:: Data provided ::
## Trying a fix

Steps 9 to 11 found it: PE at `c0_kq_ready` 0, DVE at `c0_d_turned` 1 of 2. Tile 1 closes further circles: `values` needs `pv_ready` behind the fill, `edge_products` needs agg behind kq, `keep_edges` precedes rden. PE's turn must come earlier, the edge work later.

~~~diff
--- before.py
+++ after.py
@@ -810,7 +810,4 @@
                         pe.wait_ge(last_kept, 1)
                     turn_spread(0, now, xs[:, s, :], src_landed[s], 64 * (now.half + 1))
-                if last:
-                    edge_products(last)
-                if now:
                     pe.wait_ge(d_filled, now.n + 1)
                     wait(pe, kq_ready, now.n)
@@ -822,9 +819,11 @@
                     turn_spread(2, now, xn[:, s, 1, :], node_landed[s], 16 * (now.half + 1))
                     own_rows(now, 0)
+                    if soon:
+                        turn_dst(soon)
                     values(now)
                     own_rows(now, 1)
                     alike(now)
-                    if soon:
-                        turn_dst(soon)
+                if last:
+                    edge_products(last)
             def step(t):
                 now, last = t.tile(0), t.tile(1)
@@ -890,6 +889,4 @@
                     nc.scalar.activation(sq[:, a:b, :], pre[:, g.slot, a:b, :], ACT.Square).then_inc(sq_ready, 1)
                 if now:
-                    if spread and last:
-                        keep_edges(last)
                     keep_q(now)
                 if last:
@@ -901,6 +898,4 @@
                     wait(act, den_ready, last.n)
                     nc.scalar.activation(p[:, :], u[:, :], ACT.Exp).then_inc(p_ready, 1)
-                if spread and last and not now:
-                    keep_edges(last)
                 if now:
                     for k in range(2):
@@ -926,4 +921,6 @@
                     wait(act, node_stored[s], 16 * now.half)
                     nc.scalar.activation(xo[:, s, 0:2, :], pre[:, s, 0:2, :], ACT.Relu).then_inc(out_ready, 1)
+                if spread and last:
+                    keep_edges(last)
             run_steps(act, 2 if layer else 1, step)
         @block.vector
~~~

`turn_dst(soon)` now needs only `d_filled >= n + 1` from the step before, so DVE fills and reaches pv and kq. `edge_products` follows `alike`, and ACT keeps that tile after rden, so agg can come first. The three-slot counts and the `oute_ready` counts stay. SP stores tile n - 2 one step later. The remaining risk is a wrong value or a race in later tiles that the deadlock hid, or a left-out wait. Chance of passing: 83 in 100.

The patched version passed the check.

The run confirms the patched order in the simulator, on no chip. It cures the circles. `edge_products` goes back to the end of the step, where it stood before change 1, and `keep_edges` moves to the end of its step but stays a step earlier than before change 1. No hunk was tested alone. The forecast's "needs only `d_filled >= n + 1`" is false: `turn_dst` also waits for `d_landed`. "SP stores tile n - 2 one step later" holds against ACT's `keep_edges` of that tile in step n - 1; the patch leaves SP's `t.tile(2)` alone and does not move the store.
:::
Required action. Copy every line of the material above in which the string "soon" can be found.

The answer.
+                    if soon:
+                        turn_dst(soon)
-                    if soon:
-                        turn_dst(soon)
`turn_dst(soon)` now needs only `d_filled >= n + 1` from the step before, so DVE fills and reaches pv and kq. `edge_products` follows `alike`, and ACT keeps that tile after rden, so agg can come first. The three-slot counts and the `oute_ready` counts stay. SP stores tile n - 2 one step later. The remaining risk is a wrong value or a race in later tiles that the deadlock hid, or a left-out wait. Chance of passing: 83 in 100.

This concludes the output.